Task instructions:
Find every line in the records below that holds the word "about" and copy it.

Records excerpted from a collection:
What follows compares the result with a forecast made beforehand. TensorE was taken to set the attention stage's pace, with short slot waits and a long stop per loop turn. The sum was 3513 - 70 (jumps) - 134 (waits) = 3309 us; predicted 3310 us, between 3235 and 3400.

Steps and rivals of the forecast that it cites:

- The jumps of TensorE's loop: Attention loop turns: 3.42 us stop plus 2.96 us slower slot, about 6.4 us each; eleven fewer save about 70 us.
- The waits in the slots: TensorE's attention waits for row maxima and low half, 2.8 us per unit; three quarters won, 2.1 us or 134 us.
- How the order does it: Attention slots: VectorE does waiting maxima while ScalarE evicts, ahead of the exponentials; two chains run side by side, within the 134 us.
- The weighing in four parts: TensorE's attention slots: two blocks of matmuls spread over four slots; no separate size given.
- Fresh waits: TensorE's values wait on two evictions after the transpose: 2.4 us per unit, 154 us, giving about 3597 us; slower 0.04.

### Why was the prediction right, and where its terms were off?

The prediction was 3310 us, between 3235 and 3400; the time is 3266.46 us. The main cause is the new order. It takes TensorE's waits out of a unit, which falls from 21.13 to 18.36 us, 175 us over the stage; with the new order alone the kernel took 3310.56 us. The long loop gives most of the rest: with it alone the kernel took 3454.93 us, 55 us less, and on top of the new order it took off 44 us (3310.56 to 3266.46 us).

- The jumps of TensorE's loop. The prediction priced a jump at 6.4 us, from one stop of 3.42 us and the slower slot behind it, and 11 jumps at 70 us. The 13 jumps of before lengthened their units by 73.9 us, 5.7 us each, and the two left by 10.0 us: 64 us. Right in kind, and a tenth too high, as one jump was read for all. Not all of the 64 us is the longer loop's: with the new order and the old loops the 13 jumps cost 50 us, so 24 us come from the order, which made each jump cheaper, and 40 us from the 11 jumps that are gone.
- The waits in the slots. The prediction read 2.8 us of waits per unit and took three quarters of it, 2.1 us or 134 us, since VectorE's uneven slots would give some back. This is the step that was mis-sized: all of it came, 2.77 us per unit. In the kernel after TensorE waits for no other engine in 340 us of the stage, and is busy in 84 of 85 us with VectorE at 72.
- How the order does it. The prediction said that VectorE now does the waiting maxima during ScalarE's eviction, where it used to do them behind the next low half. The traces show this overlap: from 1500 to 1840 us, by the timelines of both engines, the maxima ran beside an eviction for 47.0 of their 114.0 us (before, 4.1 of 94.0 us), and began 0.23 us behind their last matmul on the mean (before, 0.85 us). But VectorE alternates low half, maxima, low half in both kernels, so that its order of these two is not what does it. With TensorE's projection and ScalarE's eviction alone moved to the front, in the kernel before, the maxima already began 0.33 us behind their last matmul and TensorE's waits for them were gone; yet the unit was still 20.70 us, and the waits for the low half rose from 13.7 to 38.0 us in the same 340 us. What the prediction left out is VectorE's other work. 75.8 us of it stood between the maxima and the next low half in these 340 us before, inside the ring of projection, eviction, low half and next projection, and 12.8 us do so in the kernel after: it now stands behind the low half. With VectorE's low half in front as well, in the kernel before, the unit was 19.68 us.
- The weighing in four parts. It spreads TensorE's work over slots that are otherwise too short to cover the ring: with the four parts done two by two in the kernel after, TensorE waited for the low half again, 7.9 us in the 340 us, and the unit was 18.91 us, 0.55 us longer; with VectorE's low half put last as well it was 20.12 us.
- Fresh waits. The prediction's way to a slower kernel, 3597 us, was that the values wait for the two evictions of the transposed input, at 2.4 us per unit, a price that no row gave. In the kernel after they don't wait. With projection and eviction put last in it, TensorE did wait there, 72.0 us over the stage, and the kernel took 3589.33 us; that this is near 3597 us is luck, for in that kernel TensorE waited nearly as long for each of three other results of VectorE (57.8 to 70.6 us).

Final answer:
- The jumps of TensorE's loop: Attention loop turns: 3.42 us stop plus 2.96 us slower slot, about 6.4 us each; eleven fewer save about 70 us.
- Fresh waits: TensorE's values wait on two evictions after the transpose: 2.4 us per unit, 154 us, giving about 3597 us; slower 0.04.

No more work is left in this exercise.